Although it’s tempting to look at the fact that approximately 95% of physicians currently use electronic health records (EHRs) as proof that EHRs are keeping pace with the science of healthcare, that’s not the case. Medical research has raced ahead of electronic record-keeping, most notably in the area of human genome discoveries, and the disparity between science and technology has perhaps never loomed wider.
Chris Callahan, vice president of the Cambridge, Massachusetts-based Genelnsight, describes today’s healthcare IT infrastructure as “simply genomic unaware.” In other words, the current set-up of EHRs offers no means for including genetic data, essentially leaving the science of genomic research floating in the ether when it comes to using it with patients.
With that said, though, the reality is that many practicing physicians wouldn’t have a need for—or perhaps even a thorough understanding of—genomic data, and therefore wouldn’t have a reason to electronically record it. In that sense, EHRs’ limitations may reflect the limitations of the medical establishment regarding genomic information in general. To broadly illustrate the staggering complexity of the field of genome study through a numbers-picture: there are roughly three billion characteristics in every human’s genomic code, and there are three million distinctive variants per person.
“Today’s EHR systems can’t handle genomic data”
Enakshi Singh is a senior product manager for genomics and healthcare for the Palo Alto software company SAP. “General practitioners aren’t equipped to understand the three million characteristics that make each individual unique,” she says.
As a genomic researcher, Singh is particularly interested in the academic uses for improved EHR functionality, and she’s spearheading Stanford School of Medicine’s attempts to apply genomic data at patient point-of-care. “The interoperability win will be when patients can seamlessly add data to their EHRs,” she notes. “But at this point, today’s EHR systems can’t handle genomic data or wearable data streams.”
However, the overwhelming scope of genomic data facing physicians and the limited functionality of EHRs won’t dampen patients’ desire to know more about themselves through their genes’ coding.
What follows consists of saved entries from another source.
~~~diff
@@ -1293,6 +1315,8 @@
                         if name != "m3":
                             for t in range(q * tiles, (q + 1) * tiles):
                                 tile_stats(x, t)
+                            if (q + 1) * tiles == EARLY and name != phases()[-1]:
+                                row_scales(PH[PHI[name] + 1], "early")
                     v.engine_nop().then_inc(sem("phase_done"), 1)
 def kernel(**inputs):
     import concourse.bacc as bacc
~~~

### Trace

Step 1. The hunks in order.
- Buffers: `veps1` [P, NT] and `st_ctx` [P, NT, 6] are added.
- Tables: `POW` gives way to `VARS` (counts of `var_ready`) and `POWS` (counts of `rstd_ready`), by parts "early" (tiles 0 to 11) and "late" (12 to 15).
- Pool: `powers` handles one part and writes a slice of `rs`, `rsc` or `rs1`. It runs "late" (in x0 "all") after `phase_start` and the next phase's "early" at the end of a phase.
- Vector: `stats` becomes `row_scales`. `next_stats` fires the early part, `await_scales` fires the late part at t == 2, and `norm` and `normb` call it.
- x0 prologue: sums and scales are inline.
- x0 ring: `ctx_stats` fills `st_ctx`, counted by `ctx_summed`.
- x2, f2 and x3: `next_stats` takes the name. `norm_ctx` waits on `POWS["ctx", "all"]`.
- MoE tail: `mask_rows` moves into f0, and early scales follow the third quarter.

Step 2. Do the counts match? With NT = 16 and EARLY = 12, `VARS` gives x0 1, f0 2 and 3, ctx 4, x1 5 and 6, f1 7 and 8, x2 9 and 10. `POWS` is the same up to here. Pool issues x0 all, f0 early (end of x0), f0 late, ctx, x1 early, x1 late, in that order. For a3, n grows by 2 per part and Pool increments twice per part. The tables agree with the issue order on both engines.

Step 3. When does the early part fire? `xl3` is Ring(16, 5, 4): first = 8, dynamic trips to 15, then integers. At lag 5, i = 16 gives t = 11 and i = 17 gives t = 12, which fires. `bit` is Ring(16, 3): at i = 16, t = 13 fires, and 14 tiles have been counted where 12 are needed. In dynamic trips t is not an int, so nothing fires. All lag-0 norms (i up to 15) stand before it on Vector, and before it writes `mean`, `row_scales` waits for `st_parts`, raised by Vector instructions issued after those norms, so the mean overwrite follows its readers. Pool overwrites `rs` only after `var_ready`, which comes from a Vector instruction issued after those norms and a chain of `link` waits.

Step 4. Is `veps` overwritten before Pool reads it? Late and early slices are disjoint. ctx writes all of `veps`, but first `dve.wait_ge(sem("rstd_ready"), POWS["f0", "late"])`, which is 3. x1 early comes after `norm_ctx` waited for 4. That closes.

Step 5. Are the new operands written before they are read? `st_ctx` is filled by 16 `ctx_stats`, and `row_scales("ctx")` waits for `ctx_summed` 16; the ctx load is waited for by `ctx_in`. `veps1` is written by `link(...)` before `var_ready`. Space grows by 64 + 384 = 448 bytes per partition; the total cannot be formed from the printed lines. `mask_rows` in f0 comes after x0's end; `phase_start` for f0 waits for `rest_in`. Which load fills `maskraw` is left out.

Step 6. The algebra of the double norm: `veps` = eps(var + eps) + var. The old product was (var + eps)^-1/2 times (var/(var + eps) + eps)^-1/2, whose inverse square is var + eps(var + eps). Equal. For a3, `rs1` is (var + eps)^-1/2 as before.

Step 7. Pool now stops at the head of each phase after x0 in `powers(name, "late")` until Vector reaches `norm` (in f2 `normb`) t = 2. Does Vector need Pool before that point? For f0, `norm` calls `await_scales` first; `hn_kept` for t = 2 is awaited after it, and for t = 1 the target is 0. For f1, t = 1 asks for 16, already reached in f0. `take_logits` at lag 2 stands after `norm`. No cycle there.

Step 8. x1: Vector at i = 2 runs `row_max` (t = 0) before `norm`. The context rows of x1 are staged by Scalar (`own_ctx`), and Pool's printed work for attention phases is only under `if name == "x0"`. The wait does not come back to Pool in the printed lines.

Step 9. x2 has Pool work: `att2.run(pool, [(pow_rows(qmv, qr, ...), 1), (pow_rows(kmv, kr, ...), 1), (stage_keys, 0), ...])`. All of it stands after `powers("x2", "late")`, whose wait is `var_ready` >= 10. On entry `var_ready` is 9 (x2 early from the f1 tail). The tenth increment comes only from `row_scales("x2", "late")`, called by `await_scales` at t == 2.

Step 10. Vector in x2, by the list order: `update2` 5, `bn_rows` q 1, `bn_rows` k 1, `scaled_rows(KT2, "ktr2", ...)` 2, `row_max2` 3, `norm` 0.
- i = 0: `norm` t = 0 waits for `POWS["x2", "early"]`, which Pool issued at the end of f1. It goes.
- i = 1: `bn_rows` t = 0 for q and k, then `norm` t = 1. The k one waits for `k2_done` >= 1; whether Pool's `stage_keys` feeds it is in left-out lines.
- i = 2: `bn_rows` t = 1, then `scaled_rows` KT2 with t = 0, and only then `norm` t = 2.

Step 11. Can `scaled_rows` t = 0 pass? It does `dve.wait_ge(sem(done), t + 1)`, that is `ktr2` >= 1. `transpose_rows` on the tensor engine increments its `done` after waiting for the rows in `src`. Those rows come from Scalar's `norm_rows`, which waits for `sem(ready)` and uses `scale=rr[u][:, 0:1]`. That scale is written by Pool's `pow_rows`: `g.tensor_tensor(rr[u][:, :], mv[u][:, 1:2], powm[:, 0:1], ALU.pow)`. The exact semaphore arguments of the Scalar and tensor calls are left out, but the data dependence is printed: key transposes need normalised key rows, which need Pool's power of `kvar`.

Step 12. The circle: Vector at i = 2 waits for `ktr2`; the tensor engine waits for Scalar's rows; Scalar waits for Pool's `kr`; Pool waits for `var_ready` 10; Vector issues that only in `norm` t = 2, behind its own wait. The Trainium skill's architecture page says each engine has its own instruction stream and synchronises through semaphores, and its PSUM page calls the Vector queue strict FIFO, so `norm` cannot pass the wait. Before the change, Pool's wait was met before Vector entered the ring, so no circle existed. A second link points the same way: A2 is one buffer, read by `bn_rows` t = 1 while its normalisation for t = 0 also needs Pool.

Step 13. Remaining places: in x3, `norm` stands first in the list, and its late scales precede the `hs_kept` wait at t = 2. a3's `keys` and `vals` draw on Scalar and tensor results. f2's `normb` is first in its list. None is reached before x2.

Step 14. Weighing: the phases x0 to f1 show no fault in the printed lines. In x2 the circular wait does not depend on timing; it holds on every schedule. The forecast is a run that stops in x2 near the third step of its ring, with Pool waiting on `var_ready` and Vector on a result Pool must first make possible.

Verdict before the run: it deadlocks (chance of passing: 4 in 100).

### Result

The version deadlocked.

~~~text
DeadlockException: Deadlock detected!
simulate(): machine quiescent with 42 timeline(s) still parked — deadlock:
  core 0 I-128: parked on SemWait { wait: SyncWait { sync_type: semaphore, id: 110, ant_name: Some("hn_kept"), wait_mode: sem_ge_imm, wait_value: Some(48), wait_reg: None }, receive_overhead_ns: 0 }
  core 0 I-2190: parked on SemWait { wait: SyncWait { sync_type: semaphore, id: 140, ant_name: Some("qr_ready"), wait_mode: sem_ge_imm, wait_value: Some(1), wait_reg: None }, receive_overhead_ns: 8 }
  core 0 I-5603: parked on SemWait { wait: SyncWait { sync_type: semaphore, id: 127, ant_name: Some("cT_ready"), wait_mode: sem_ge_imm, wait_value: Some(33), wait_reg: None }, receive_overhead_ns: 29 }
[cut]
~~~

When the first human genome sequencing was rolled out in 2000, it came after more than a decade of work and a $13 billion price tag. But now a genome can be sequenced for a “mere” $1,000, a cost which suddenly places finding out about personal genetic predispositions within reach of many consumers.
Despite major advances, a broad frontier of knowledge
What consumers might not realize, though, is that the frontier for genomic medicine is incredibly wide. Referring to the three million variants, Singh says, “we only know a fraction of what that means. When we talk about complex diseases, it’s an interplay of multiple different characters and mutations and how it’s related to environment and lifestyle. Integrating this hasn’t evolved yet.”
Singh is taking part in an effort to create software that rapidly interprets novel data streams. And the hospital clinic at Stanford is working on a genomic pilot program that would allow practitioners to refer patients for a “swab and sequence.”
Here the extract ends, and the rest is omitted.